—Entretanto —respondió mi tío con mal reprimido enojo—, los extranjeros…
—¡Y qué le hemos de hacer! Los extranjeros poseen sus bibliotecas en sus respectivos países, y, sobre todo, es preciso en primer término que nuestros compatriotas se instruyan. Se lo repito a usted, los islandeses tienen el amor al estudio inoculado en la sangre. En 1816 fundamos una Sociedad Literaria que funciona admirablemente, siendo muchos los sabios extranjeros que se honran con pertenecer a ella. Esta sociedad publica obras destinadas a educar a nuestros compatriotas y presta verdaderos servicios al país. Si quiere ser usted uno de nuestros miembros correspondientes, nos hará un gran honor, señor Lidenbrock.

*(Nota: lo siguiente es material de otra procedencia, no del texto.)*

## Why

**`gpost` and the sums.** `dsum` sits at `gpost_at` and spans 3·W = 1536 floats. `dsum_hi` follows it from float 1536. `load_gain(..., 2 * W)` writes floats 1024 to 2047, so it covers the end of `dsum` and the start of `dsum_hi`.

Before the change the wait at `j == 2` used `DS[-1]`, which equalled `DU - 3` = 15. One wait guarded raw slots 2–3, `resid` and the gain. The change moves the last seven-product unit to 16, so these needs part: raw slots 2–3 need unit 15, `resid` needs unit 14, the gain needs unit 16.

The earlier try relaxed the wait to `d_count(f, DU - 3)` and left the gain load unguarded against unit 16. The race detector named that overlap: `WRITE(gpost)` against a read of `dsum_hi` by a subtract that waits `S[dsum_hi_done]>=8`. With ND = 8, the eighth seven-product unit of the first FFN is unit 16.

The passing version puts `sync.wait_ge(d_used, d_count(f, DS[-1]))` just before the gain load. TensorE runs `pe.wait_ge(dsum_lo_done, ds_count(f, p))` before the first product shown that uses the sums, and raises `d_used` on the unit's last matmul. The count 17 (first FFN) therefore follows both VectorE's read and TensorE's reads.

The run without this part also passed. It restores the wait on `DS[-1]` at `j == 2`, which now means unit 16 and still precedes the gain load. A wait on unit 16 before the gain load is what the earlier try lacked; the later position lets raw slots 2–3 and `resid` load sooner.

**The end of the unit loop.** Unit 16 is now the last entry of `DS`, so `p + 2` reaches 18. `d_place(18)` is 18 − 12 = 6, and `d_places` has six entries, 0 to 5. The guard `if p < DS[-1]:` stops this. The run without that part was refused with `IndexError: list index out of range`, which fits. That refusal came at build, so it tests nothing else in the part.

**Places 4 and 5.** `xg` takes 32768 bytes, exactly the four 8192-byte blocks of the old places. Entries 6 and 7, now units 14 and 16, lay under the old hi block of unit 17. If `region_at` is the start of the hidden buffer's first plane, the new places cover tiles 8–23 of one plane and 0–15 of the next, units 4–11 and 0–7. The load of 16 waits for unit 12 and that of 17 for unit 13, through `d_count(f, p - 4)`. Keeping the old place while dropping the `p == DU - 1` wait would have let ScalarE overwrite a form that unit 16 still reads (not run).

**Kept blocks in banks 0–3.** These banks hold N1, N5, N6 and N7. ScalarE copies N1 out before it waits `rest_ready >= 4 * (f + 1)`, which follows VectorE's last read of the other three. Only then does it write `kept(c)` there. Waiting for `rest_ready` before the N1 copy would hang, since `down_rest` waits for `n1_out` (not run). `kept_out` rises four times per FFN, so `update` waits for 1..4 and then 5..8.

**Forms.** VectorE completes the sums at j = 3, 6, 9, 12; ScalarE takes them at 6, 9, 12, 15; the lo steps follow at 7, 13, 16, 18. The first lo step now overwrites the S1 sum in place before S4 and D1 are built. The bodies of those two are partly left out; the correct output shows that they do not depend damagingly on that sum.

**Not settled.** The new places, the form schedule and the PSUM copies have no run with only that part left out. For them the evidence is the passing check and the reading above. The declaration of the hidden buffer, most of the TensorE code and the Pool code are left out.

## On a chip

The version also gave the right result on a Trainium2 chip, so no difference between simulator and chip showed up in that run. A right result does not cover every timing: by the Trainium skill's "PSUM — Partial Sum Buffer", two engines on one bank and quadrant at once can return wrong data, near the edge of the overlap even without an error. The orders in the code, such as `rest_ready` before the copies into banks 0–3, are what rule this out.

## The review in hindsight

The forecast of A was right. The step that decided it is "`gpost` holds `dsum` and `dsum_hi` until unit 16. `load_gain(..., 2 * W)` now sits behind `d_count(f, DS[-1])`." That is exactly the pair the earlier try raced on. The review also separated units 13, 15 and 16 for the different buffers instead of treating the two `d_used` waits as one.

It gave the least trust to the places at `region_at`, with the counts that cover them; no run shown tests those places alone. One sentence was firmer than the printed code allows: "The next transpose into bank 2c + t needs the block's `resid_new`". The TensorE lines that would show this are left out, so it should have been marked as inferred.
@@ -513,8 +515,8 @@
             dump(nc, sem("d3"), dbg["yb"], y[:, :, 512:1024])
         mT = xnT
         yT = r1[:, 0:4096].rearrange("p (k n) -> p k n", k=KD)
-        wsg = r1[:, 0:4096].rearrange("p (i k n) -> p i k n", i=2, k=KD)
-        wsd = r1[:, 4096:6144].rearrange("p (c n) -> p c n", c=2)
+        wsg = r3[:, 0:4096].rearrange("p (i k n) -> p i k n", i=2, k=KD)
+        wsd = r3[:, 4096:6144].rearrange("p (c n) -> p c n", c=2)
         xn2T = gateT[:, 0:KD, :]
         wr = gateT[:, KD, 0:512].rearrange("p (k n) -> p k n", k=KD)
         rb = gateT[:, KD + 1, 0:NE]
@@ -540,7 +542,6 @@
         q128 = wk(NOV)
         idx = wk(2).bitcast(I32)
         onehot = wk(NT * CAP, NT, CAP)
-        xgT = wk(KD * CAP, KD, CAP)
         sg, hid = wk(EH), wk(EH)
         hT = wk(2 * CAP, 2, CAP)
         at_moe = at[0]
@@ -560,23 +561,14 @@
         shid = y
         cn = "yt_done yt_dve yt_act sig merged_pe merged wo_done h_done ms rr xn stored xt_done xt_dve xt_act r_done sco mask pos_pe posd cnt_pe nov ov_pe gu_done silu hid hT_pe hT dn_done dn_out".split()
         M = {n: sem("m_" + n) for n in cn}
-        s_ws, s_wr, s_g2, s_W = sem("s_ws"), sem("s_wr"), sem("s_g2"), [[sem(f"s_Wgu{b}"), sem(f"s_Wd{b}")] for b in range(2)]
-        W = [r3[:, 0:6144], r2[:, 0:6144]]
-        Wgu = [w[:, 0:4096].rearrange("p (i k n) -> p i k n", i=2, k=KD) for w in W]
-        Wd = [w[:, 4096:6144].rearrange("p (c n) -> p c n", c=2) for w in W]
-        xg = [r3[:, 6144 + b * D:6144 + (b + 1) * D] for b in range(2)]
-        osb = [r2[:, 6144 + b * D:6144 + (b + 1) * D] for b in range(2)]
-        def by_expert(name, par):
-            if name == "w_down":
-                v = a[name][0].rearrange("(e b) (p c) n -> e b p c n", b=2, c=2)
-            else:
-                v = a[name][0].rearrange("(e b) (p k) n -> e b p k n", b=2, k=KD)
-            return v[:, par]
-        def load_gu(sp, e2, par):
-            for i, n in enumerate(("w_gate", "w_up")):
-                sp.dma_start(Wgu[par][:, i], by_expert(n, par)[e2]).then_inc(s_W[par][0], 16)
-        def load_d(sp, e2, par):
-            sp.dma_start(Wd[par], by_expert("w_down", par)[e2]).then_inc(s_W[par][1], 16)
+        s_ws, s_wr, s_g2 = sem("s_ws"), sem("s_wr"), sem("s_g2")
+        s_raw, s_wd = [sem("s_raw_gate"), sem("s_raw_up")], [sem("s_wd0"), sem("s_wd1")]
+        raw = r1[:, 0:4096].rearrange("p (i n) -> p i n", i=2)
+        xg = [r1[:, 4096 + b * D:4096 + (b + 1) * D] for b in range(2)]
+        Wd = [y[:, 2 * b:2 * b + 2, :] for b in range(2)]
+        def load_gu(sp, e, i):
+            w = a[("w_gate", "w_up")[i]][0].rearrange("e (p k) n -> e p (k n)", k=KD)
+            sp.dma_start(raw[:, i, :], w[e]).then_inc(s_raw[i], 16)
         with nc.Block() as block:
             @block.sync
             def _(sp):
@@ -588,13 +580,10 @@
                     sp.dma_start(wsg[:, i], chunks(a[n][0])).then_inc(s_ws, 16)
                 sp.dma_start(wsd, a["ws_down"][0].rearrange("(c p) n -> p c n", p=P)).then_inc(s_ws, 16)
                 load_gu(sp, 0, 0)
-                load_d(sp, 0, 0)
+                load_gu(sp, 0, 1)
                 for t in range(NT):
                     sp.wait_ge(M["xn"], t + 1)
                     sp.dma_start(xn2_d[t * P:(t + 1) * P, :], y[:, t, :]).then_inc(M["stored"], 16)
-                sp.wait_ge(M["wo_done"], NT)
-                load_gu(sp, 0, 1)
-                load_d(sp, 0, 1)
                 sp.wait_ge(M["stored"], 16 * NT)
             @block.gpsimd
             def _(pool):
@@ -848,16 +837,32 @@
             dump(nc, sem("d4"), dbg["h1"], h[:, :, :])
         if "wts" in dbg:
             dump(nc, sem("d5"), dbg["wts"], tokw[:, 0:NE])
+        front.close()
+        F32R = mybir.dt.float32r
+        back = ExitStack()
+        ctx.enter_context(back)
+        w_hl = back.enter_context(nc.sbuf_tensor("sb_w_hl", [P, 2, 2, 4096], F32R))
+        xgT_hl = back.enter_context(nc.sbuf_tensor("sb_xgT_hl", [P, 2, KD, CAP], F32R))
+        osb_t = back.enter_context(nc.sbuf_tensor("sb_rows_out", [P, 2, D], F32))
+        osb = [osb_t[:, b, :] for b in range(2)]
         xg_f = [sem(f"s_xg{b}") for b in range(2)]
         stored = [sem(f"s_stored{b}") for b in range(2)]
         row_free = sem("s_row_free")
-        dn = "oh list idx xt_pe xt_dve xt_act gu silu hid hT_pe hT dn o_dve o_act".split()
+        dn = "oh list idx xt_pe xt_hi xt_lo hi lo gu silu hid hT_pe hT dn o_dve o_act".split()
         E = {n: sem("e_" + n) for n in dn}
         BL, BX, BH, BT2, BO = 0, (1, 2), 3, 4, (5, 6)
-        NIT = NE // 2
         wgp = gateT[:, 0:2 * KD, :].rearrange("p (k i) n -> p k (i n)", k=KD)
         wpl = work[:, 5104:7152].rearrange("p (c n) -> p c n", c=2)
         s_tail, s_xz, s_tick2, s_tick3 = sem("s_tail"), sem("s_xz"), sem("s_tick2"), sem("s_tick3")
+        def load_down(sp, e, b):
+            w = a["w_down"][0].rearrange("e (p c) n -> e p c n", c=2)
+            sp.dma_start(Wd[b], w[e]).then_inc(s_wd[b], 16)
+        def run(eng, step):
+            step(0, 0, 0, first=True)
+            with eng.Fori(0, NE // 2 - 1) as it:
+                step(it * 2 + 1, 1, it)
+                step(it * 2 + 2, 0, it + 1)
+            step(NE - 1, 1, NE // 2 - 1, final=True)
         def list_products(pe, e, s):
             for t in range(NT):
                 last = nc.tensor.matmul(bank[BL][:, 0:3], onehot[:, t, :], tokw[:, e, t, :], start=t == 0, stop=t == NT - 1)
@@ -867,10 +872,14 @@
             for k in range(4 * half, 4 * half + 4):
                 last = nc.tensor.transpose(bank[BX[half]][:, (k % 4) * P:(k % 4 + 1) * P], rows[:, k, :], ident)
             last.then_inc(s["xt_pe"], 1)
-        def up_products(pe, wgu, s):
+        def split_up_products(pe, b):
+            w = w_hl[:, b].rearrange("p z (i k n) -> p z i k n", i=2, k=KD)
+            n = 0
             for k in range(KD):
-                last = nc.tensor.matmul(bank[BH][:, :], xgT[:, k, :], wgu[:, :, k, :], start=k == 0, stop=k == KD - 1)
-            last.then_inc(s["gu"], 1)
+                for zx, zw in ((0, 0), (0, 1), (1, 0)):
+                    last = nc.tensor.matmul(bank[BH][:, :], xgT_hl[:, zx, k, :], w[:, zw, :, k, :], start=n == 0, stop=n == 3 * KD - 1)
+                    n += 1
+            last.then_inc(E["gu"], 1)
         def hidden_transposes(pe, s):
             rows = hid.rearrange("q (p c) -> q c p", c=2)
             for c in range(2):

Mi tío, que pertenecía ya a un centenar de corporaciones científicas, aceptó el ofrecimiento con tales muestras de agrado, que el señor Fridriksson se sintió conmovido.
—Ahora —dijo este último—, tenga usted la bondad de indicarme qué libros esperaba encontrar en nuestra biblioteca, y tal vez me sea posible darle acerca de ellos algunas referencias.
Miré a mi tío, y vi que vacilaba en responder. Esto atañía directamente a sus proyectos. Sin embargo, después de reflexionar un instante, se decidió a hablar por fin.
—Señor Fridriksson, quisiera saber si, entre las obras antiguas, poseéis las de Arne Saknussemm.
—¡Ame Saknussemm! —respondió el profesor de Reykiavik—. ¿Se refiere usted a aquel sabio del siglo XVI que fue un gran alquimista, un gran naturalista y un gran explorador a la vez?
—Precisamente.
—¿Una de los glorias de la literatura y de la ciencia islandesas?
—Sin duda de ningún género.
—¿El más ilustre de los hombres?
—No trataré de negarlo.
—¿Y cuya audacia corría pareja con su genio?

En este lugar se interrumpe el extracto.